Cuando el cuchillo desciende hasta su garganta, lanza un grito. Es evidente que ha percibido hasta qué punto es definitivo el final. Grita y la garganta deja escapar un gorjeo cuando él la apuñala con un giro de la muñeca, siguiendo al pie de la letra las instrucciones. Después, clava donde le apetece, se levanta y contempla su obra. Mira un instante y, a punto de darse media vuelta, duda como si hubiera olvidado alguna orden. De golpe, se arranca la corbata y se inclina para atarle los tobillos.

Corre al coche para darse la oportunidad, sabiendo que acabarán deteniéndolo y viendo ya, a medida que se aleja del Pabellón, el triste despacho de pequeñas dimensiones en el que la policía entra y sale produciendo ruidos metálicos y el mecanógrafo teclea su desconcertante declaración.

—Me pidió que la matara y la maté. Hablaba muchos idiomas, pero lo que decía todo el rato era que la matara. Me explicó con todo detalle cómo tenía que hacerlo. Yo esperaba emprender una nueva vida.

Ya ve los brillantes botones de los uniformes policiales; ya oye las voces frías y seguras o acaloradas y chillonas; ya contempla las pistoleras, las jarreteras y toda la parafernalia concebida para protegerlos de la demostración obscena del miedo y de la piedad, de la piedad y del miedo.

— FIN —

Nota

El asiento del conductor
se publicó por primera vez en 1970 (Macmillan Publishers & Co.).

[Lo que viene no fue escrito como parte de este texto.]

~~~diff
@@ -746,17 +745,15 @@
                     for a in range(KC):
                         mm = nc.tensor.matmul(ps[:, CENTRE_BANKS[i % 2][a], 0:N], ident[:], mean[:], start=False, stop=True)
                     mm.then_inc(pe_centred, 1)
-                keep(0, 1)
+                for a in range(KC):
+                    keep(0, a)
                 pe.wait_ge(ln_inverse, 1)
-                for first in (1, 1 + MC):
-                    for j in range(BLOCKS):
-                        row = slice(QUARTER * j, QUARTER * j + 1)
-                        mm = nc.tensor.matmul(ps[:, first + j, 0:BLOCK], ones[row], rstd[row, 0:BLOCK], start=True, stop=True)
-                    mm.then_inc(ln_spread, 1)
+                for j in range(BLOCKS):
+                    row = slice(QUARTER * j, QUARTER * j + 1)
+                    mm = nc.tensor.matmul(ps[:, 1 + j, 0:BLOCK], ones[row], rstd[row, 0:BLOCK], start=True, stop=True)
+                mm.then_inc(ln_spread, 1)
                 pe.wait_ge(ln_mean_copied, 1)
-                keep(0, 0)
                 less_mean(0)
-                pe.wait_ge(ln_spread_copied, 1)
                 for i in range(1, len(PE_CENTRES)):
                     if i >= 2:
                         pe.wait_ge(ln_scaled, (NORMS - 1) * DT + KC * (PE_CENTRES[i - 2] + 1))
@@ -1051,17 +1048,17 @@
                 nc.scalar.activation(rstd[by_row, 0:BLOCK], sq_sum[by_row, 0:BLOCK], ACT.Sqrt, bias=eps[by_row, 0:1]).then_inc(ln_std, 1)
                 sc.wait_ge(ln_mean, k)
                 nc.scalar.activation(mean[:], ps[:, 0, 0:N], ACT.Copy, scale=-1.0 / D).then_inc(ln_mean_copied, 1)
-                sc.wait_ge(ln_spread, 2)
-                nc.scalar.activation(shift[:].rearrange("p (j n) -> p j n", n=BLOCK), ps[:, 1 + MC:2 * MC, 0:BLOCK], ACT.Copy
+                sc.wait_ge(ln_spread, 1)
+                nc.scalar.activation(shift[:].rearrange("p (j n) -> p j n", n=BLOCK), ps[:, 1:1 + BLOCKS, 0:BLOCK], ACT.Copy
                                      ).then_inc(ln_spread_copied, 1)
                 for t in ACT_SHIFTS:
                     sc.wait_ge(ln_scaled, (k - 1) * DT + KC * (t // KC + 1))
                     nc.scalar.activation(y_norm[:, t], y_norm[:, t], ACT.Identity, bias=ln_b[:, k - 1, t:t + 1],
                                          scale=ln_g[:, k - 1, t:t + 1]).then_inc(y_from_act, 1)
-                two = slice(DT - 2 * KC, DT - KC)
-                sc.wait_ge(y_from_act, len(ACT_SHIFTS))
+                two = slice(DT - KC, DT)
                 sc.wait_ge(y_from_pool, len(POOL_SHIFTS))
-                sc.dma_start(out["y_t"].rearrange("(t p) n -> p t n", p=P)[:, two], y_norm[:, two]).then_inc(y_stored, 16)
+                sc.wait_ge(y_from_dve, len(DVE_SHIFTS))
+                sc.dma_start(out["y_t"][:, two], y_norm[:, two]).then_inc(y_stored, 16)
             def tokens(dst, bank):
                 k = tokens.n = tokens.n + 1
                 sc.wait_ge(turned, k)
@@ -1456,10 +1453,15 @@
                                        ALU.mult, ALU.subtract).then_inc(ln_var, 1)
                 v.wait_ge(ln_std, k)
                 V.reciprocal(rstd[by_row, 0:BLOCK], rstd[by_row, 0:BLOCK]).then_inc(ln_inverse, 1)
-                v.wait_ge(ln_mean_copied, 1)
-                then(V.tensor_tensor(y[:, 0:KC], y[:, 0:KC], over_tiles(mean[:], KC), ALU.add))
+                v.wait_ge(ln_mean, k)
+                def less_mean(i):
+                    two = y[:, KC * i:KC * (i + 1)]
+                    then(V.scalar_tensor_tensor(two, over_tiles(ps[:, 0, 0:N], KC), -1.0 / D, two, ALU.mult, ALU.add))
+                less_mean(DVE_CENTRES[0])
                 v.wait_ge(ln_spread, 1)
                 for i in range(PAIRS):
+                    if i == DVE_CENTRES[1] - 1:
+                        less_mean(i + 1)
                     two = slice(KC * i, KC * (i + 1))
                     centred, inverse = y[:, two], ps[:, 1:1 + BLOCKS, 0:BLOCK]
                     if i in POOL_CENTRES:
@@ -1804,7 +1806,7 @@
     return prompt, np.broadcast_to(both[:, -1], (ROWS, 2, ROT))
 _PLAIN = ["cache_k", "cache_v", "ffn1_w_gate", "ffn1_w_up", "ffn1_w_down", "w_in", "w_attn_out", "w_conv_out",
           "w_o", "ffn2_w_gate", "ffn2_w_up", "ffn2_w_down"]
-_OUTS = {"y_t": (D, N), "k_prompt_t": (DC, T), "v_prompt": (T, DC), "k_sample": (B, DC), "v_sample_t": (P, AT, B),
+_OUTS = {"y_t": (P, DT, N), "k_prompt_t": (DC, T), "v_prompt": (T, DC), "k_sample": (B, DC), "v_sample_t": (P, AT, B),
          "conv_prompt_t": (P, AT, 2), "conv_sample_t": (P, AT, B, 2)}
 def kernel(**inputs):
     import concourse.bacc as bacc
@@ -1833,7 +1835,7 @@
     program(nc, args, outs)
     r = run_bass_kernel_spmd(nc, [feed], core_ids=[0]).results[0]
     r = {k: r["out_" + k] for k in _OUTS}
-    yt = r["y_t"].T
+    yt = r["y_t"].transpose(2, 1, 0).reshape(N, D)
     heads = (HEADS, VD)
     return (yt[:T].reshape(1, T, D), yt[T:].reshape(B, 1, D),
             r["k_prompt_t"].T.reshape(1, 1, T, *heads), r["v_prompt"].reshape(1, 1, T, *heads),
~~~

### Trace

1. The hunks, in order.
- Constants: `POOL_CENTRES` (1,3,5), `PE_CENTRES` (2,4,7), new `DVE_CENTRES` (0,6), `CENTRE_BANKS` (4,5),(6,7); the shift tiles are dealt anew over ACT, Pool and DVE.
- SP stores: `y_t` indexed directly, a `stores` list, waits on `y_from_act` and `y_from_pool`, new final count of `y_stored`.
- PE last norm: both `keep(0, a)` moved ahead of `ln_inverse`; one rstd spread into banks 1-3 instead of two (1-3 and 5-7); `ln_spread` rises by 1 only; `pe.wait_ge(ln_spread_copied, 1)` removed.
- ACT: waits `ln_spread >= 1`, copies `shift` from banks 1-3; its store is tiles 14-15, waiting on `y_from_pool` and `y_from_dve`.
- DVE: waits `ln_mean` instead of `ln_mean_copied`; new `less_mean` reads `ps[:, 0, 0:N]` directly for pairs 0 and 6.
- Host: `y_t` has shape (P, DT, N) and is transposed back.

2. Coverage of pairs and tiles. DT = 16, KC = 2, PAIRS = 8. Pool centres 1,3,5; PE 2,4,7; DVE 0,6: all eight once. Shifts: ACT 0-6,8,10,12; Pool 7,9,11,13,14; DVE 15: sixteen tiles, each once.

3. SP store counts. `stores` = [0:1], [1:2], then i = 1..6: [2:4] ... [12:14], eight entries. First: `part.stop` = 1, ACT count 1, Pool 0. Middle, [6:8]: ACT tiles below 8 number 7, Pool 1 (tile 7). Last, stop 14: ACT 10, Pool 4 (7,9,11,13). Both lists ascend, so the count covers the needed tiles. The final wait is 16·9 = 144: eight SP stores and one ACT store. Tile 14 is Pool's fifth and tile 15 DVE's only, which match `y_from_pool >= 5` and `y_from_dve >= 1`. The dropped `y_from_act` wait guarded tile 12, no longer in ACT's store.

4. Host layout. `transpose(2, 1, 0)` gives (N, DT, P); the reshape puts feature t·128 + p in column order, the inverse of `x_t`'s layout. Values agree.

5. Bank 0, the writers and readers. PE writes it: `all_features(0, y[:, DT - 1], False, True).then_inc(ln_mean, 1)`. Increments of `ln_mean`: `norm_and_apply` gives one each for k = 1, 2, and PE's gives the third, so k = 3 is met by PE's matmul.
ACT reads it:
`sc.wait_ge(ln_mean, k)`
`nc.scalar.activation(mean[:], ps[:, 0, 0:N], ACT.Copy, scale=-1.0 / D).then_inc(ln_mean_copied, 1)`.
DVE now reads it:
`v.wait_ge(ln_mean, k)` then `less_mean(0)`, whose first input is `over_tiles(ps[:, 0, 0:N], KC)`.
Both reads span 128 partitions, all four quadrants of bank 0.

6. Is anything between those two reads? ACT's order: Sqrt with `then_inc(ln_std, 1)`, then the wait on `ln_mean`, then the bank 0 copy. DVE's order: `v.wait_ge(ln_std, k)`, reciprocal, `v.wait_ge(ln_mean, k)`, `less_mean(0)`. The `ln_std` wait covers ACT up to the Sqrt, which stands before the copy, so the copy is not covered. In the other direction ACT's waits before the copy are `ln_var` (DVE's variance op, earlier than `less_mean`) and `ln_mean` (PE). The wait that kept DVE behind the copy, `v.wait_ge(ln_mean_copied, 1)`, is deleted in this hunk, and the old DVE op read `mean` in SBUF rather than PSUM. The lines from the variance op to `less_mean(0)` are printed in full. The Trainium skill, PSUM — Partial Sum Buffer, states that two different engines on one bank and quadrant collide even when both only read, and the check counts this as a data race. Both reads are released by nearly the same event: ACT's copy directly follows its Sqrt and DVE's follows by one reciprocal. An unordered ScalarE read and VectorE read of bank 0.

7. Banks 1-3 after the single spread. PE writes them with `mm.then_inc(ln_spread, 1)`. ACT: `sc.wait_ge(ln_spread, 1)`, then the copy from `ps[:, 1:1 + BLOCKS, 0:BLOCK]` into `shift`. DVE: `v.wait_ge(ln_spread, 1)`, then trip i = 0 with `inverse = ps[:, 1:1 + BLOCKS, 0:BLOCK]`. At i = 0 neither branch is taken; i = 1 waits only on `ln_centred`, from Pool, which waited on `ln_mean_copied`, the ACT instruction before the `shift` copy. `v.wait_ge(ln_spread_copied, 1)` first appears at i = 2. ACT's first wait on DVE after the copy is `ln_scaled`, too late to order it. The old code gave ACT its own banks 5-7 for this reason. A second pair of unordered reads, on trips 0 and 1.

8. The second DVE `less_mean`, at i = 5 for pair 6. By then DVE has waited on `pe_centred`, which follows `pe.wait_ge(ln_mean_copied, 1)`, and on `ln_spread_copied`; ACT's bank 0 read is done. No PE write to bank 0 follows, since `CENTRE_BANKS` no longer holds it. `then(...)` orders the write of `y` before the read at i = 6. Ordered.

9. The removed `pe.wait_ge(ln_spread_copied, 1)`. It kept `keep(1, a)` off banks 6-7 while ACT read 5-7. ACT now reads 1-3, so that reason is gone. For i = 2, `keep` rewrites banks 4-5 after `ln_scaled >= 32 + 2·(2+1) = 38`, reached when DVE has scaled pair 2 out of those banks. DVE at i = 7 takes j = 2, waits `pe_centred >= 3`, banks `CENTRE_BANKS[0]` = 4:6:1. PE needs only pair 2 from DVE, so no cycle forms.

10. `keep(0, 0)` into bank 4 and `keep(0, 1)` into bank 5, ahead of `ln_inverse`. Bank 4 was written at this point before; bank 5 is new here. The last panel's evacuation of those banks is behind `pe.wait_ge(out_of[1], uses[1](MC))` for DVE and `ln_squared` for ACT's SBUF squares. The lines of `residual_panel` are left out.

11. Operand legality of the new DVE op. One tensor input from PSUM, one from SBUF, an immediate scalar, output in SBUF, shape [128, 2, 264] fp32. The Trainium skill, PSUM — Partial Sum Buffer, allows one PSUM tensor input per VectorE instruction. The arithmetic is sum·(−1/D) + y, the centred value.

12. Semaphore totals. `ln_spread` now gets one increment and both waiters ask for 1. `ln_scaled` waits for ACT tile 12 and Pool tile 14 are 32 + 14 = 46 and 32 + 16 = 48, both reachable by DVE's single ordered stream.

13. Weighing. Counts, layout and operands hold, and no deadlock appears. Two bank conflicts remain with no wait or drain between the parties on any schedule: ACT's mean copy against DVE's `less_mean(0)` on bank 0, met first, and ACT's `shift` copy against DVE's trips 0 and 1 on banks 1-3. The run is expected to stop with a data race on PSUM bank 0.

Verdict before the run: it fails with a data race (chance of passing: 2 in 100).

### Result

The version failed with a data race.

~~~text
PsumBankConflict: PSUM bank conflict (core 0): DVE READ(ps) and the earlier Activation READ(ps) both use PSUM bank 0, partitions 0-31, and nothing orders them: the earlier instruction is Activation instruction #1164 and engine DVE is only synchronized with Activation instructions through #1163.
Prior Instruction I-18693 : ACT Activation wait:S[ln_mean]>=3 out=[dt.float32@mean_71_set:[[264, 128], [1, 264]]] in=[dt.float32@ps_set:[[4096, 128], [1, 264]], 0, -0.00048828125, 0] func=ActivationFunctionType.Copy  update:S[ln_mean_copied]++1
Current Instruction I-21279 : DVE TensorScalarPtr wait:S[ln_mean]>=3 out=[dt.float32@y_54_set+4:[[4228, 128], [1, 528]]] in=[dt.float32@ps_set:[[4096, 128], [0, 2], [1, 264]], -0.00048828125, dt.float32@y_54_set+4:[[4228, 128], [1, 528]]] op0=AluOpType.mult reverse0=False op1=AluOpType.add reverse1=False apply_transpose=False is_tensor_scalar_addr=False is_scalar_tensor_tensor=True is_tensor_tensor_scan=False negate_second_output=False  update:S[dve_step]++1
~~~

Esta traducción esta basada en la edición de Penguin Classics, Londres, 2006.

Muriel Spark,
cuyo verdadero nombre era Muriel Sarah Camberg, nació en Edimburgo el 1 de febrero de 1918 y falleció en la Toscana el 13 de abril de 2006. De padre judío y madre anglicana, en 1938 se casó con Sydney Oswald Spark, con quien tuvo un hijo, Robin. Ambos se afincaron en Rhodesia (en la actualidad Zimbabue), pero se divorciaron tras seis años de matrimonio. Muriel Spark regresó a Londres en 1944 y trabajó en una oficina de contraespionaje para la Secretaría de Relaciones Exteriores, en la que conoció a Graham Greene. En los años sesenta se traslado a vivir a Italia, primero a Roma y luego a un pequeño pueblo de la Toscana, donde permaneció hasta su muerte. Autora de ensayos, libros de poesía, biografías, relatos y novelas, entre estas últimas cabe destacar
Los que consuelan
,
Memento mori
,
La plenitud de la señorita Brodie
,
Merodeando con aviesa intención
o
Las señoritas de escasos medios
.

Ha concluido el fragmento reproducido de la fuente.